There are costs associated with the negative spill over effects – these are the external costs
and are paid for not by the consumer of the good but by third parties, often the tax payer.
For example the consumption of alcohol leads to violence, vandalism, accidents, and
absenteeism from work.
The consumption of tobacco leads to health problems that are treated by health services an
external cost paid for by third parties
The over consumption of fatty foods and sugar again can lead to diabetes and obesity. There
are significant external costs generated by the prevalence of these diseases.

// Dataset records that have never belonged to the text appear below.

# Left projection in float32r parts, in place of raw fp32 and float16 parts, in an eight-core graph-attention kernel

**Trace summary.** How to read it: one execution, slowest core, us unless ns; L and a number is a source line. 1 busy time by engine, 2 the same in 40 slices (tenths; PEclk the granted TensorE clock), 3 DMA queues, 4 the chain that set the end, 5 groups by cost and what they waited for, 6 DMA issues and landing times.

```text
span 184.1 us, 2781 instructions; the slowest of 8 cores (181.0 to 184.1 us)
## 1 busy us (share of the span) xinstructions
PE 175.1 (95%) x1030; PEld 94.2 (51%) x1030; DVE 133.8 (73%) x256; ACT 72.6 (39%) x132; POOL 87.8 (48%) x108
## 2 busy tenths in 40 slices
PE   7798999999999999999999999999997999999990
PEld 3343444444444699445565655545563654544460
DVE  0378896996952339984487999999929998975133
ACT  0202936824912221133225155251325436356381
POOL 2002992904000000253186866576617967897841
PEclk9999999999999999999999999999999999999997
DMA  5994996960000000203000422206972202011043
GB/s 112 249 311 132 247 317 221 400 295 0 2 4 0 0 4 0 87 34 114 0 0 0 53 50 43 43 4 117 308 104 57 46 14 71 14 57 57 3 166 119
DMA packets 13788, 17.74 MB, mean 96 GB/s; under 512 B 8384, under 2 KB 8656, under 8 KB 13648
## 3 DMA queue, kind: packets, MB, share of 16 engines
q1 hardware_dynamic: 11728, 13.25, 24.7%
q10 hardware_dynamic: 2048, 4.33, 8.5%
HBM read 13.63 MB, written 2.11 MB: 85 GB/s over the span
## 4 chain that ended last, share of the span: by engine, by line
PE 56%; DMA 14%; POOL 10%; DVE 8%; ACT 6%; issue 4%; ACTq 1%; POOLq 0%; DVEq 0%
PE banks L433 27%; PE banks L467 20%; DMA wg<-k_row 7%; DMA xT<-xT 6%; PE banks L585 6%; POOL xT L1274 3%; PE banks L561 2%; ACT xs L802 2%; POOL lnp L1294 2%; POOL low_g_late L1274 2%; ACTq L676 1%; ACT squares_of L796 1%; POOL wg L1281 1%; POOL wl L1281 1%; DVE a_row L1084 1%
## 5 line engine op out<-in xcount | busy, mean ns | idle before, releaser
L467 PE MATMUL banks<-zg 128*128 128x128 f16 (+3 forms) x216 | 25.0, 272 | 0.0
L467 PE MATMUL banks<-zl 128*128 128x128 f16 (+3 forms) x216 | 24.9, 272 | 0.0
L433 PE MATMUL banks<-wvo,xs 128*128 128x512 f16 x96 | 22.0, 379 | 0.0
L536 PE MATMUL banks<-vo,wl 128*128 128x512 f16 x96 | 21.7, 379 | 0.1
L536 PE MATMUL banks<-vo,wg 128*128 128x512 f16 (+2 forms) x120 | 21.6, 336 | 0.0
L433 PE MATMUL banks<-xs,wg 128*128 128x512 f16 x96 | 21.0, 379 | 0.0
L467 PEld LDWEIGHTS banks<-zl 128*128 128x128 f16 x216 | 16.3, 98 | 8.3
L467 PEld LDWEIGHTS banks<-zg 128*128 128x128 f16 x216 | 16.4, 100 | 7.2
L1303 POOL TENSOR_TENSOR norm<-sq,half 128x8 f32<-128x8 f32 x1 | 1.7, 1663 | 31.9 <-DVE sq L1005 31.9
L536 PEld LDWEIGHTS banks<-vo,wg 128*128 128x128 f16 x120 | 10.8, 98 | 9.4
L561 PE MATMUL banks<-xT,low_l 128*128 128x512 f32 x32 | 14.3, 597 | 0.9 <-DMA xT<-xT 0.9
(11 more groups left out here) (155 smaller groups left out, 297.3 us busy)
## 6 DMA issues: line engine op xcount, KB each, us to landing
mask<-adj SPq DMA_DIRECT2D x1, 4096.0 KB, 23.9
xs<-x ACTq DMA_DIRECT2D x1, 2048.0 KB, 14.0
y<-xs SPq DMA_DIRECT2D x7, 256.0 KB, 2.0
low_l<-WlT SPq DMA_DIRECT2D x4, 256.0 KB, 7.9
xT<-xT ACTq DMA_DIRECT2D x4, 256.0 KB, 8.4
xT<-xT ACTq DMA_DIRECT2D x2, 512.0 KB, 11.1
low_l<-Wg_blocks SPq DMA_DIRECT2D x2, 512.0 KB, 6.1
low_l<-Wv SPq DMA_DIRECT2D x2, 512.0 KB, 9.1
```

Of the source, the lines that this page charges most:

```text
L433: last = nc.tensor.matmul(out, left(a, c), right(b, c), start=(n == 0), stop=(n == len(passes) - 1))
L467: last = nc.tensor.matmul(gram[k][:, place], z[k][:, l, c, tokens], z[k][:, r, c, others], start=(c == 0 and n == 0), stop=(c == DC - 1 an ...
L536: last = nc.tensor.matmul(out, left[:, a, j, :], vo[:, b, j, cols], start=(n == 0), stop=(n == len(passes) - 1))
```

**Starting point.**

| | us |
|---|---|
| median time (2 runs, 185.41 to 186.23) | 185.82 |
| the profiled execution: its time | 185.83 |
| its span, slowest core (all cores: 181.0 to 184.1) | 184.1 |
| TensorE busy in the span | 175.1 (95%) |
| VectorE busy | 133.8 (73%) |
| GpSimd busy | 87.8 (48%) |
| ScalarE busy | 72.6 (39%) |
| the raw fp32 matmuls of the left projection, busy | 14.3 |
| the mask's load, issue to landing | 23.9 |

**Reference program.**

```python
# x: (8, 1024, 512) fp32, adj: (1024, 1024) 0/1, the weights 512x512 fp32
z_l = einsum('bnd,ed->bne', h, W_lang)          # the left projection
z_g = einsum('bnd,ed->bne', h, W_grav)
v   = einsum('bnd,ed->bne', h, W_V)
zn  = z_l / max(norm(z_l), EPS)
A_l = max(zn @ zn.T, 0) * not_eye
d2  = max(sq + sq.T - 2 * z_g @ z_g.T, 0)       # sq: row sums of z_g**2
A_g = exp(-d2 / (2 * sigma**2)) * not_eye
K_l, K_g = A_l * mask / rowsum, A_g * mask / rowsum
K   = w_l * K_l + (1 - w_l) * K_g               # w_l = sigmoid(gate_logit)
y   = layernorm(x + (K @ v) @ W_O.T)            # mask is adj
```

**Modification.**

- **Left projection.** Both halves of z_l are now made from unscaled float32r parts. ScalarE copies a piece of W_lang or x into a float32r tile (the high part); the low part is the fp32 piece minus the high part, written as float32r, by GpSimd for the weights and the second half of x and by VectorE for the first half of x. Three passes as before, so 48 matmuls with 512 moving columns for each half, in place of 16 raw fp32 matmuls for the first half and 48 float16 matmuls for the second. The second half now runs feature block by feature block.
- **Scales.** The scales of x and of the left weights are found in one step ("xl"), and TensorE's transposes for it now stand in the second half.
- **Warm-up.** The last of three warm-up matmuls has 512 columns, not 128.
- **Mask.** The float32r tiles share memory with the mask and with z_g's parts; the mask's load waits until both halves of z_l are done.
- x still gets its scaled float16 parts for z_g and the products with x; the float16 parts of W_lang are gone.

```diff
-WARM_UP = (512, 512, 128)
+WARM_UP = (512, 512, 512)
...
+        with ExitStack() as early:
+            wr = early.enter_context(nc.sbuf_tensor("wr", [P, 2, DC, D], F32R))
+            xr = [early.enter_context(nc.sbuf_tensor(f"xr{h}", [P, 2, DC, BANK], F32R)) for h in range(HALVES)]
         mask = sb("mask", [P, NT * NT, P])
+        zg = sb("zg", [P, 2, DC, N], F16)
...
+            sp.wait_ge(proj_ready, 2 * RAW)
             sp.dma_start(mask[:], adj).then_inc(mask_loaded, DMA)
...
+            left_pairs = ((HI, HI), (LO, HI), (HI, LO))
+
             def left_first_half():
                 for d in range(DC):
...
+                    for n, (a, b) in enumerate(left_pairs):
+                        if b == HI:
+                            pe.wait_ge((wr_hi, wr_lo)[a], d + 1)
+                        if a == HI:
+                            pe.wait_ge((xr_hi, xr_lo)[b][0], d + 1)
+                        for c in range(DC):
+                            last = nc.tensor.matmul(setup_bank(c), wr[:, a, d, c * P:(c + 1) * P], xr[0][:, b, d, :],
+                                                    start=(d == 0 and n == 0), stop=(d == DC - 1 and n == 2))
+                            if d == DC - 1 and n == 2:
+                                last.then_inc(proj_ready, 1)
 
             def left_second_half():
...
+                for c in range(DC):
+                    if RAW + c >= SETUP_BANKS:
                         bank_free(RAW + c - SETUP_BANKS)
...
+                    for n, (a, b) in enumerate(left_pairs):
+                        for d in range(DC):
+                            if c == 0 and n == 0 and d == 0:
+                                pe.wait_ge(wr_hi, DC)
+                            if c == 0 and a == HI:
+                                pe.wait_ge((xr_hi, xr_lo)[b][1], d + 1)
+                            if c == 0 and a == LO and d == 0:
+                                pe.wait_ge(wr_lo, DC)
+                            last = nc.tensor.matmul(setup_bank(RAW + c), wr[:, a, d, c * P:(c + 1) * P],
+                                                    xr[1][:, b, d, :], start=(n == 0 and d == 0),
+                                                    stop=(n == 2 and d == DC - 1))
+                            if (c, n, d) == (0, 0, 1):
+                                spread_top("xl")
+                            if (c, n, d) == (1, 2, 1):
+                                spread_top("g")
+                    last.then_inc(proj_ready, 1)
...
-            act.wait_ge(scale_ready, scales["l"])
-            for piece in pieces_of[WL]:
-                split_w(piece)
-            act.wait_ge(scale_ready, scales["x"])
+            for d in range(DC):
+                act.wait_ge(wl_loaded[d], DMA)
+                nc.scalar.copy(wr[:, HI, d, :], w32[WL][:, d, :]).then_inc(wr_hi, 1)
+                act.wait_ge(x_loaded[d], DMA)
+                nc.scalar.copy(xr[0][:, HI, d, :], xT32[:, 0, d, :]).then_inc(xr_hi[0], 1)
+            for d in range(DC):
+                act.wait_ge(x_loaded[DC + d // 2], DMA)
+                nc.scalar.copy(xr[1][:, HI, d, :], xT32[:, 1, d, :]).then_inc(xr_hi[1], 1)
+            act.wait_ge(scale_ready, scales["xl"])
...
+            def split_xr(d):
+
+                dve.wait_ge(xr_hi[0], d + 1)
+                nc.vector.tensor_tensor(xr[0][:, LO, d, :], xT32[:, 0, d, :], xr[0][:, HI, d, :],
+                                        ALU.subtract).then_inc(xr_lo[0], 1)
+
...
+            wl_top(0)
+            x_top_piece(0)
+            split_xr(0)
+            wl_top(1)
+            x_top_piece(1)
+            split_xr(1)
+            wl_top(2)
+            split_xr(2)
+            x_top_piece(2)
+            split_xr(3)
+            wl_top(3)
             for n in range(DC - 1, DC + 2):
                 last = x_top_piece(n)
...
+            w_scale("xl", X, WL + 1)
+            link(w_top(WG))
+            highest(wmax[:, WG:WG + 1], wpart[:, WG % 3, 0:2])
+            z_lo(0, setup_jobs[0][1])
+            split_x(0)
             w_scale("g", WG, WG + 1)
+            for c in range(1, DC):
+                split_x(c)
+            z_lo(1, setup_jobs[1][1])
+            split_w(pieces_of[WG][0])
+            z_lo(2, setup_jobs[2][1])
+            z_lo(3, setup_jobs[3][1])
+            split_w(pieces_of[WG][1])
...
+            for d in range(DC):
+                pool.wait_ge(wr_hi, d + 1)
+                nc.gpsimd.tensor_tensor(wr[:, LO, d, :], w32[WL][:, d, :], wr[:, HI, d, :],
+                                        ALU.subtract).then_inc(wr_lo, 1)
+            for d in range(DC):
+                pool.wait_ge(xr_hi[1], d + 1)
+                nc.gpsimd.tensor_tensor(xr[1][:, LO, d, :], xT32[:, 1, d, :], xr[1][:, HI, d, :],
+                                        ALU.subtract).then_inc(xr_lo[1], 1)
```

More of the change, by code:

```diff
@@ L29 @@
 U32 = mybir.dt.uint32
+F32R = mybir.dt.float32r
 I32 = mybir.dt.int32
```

The use of cars leads to air pollution and consequential rise in respiratory diseases. These
have to be treated.
With all of the above there are less obvious external costs such as the negative impact on the
economy of higher mortality rates, absenteeism rates, the negative impact on productivity,
the impact on expenditure by government on sickness and unemployment benefits.
PRIVATE OPTIMUM LEVEL OF CONSUMPTION
A good that when consumed generates external cost/negative externalities is called a demerit
good. Left to the free market it is under-priced and overconsumed, as far as achieving a socially
optimum level of consumption is concerned.
As we know the consumer only considers the private cost and the private benefit when making
decisions on how much of a good to consume.
A buyer will consume up to the point where the marginal private cost equals the marginal
private benefit. This is the point where the consumer’s welfare is maximised. It is the private
optimum level of consumption.
The consumer considers the price, which is the marginal private cost, and considers the
additional benefit gained from the consumption of the good. The consumer DOES NOT TAKE
INTO ACCOUNT THE EXTERNAL COSTS.
If the extra benefit is greater than the price – the extra private cost, the consumer will buy the
good because by doing so private welfare will increase.
If the MPC > MPB then the consumer will not buy the good because the cost outweighs the
benefit and there will be a welfare loss.
Logically, therefore, the consumer will maximise welfare where MPC=MPB. Any other level
of consumption will lead to a loss of welfare for the individual consumer.